How Code Representation Shapes False-Positive Dynamics in Cross-Language LLM Vulnerability Detection

How code representation format shapes false positive behaviour in cross-language LLM vulnerability detection remains poorly understood. We systematically vary training intensity and code representation format, comparing raw source text with pruned Abstract Syntax Trees at both training time and inference time, across two 8B-parameter LLMs (Qwen3-8B and Llama 3.1-8B-Instruct) fine-tuned on C/C++ data from the NIST Juliet Test Suite (v1.3) and evaluated on Java (OWASP Benchmark v1.2) and Python (BenchmarkPython v0.1). Cross-language FPR reflects the joint effect of training-time and inference-time representation, not either alone. Text fine-tuning drives FPR upward monotonically (Qwen3-8B: 0.763 zero-shot, 0.866 pilot, 1.000 full-scale) while F1 remains stable (0.637-0.688), masking the collapse. We argue surface-cue memorisation is the primary mechanism: text fine-tuning encodes C/C++-specific API names and syntactic idioms as vulnerability triggers that fire indiscriminately on target-language code. A cross-representation probe, applying text-trained weights to AST-encoded input without retraining, isolates this: Qwen3-8B FPR drops from 0.866 to 0.583, and 37.2% of false positives revert to true negatives under AST input alone. Direct AST fine-tuning does not preserve the benefit (FPR at least 0.970), as flat linearisation introduces structural surface cues of its own. The pattern replicates across both model families. On BenchmarkPython the AST probe yields FPR=0.554, within 2.9 percentage points of the Java result, despite maximal surface-syntax differences, substantially weakening a domain-shift explanation. These findings motivate a pre-deployment consistency gate, running alerts through both text and AST paths, as a retraining-free filter for false-positive-sensitive settings, at the cost of reduced recall.
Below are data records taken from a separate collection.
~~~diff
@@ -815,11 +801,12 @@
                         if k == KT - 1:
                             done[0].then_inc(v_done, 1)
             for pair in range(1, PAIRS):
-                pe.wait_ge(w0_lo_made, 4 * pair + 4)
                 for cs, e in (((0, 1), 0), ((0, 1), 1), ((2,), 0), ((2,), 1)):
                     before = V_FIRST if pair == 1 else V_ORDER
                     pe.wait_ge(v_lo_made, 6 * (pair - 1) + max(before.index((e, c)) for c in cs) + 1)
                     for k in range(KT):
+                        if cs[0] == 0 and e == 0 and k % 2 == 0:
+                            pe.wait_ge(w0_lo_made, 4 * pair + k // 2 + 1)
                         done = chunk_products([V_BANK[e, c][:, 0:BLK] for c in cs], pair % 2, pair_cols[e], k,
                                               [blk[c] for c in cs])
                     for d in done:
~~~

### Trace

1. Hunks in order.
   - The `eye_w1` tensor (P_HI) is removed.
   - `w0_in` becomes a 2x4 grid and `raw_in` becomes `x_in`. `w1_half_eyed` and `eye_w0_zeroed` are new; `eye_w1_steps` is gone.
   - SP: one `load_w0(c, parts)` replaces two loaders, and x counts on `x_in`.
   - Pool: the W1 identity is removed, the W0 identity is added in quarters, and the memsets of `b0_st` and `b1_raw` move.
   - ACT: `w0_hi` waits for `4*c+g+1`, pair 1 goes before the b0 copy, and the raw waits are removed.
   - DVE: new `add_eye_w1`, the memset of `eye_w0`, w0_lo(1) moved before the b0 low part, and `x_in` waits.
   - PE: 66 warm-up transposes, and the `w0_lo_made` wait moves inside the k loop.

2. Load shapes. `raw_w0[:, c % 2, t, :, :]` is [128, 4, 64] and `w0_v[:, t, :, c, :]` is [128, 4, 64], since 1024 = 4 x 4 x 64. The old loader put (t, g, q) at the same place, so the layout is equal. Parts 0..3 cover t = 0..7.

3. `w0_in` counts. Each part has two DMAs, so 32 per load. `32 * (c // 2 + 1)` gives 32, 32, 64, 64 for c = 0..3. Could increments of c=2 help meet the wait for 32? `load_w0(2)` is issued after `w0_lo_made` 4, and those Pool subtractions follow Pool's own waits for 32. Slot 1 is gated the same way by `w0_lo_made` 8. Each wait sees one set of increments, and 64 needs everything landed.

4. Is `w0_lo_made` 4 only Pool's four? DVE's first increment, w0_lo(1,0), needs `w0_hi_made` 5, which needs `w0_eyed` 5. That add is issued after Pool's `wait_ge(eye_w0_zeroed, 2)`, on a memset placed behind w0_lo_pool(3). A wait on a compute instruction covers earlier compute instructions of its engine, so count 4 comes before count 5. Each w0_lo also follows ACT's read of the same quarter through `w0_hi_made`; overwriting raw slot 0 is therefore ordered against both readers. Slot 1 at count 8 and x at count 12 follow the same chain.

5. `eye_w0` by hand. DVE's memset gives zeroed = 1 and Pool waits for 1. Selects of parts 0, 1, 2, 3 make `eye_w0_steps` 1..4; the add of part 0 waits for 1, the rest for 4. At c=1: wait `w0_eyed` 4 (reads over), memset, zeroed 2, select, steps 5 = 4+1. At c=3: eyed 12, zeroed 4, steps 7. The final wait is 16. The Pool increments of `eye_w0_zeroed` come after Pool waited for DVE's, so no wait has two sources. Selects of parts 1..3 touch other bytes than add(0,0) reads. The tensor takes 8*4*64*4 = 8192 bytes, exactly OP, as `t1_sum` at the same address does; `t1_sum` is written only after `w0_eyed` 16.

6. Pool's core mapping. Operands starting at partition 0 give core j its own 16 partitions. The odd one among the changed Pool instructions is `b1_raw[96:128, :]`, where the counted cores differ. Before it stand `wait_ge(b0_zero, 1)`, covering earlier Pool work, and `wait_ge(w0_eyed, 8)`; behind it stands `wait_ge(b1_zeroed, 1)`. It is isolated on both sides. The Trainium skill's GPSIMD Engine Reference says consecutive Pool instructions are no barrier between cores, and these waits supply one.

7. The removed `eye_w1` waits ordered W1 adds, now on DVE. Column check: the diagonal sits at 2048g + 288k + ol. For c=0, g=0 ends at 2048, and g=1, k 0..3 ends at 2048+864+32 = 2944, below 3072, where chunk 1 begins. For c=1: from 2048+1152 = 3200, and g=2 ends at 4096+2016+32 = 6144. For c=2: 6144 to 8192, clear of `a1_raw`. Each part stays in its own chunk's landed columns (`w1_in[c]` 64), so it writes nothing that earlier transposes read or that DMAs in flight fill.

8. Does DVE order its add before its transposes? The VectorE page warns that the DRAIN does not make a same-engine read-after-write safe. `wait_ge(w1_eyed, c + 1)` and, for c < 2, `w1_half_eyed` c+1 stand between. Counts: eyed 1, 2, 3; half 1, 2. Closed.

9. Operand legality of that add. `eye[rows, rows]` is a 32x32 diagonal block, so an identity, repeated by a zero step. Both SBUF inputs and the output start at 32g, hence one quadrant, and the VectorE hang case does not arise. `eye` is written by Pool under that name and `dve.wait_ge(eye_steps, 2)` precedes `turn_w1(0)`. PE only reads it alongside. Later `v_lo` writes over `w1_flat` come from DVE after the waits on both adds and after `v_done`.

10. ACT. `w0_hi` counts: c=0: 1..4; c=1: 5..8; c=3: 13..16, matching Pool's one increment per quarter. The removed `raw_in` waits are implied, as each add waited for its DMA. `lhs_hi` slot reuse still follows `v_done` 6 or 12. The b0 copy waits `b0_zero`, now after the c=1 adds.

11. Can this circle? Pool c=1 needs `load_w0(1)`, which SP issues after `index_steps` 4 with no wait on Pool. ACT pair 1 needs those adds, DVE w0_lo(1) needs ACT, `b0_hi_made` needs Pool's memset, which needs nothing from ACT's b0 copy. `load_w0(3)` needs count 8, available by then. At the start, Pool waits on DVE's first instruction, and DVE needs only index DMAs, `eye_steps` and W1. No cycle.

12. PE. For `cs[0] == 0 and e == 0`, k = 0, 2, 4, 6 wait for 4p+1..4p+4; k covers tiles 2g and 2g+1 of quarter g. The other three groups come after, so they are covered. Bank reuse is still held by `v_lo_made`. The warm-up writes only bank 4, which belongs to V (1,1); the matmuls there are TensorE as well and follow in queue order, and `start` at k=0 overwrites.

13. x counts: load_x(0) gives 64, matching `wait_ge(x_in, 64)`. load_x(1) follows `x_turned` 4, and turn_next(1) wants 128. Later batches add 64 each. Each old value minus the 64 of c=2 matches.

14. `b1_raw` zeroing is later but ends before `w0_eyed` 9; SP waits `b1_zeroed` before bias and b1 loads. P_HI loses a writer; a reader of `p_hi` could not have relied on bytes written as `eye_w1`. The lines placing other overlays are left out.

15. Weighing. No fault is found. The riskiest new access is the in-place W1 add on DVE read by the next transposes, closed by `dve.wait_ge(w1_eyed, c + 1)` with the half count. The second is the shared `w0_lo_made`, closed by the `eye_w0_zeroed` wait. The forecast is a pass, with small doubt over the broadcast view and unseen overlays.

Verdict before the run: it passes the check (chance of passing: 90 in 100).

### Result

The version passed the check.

翻译：代码表示形式如何影响跨语言大语言模型（LLM）漏洞检测中的误报行为，仍是一个理解不足的问题。我们系统性地变化训练强度与代码表示形式，比较原始源代码与剪枝抽象语法树（AST）在训练阶段和推理阶段的表现，采用基于NIST Juliet测试套件（v1.3）中C/C++数据微调的两个8B参数LLM（Qwen3-8B与Llama 3.1-8B-Instruct），并在Java（OWASP Benchmark v1.2）与Python（BenchmarkPython v0.1）数据集上进行评估。跨语言误报率（FPR）反映了训练时与推理时表示形式的联合效应，而非单一因素作用。文本微调促使FPR单调上升（Qwen3-8B：零样本0.763，小规模0.866，全量1.000），而F1分数保持稳定（0.637-0.688），掩盖了这一性能崩塌。我们认为表面线索记忆是主要机制：文本微调将C/C++特有的API名称与句法习语编码为漏洞触发信号，这些信号在目标语言代码上无差别地激活。通过交叉表示探测——在不重新训练的情况下将文本训练权重应用于AST编码输入——可隔离这一效应：Qwen3-8B的FPR从0.866降至0.583，且37.2%的误报在仅使用AST输入时恢复为真阴性。直接进行AST微调无法保持此优势（FPR至少为0.970），因为扁平线性化引入了自身的结构性表面线索。该模式在两个模型家族中均得到复现。在BenchmarkPython上，AST探测得到FPR=0.554，与Java结果相差不到2.9个百分点（尽管表面句法差异极大），这显著削弱了域迁移解释。这些发现促使我们提出一种部署前一致性检测机制——通过文本与AST两条路径运行告警——作为无重训练过滤器用于误报敏感场景，但代价是召回率降低。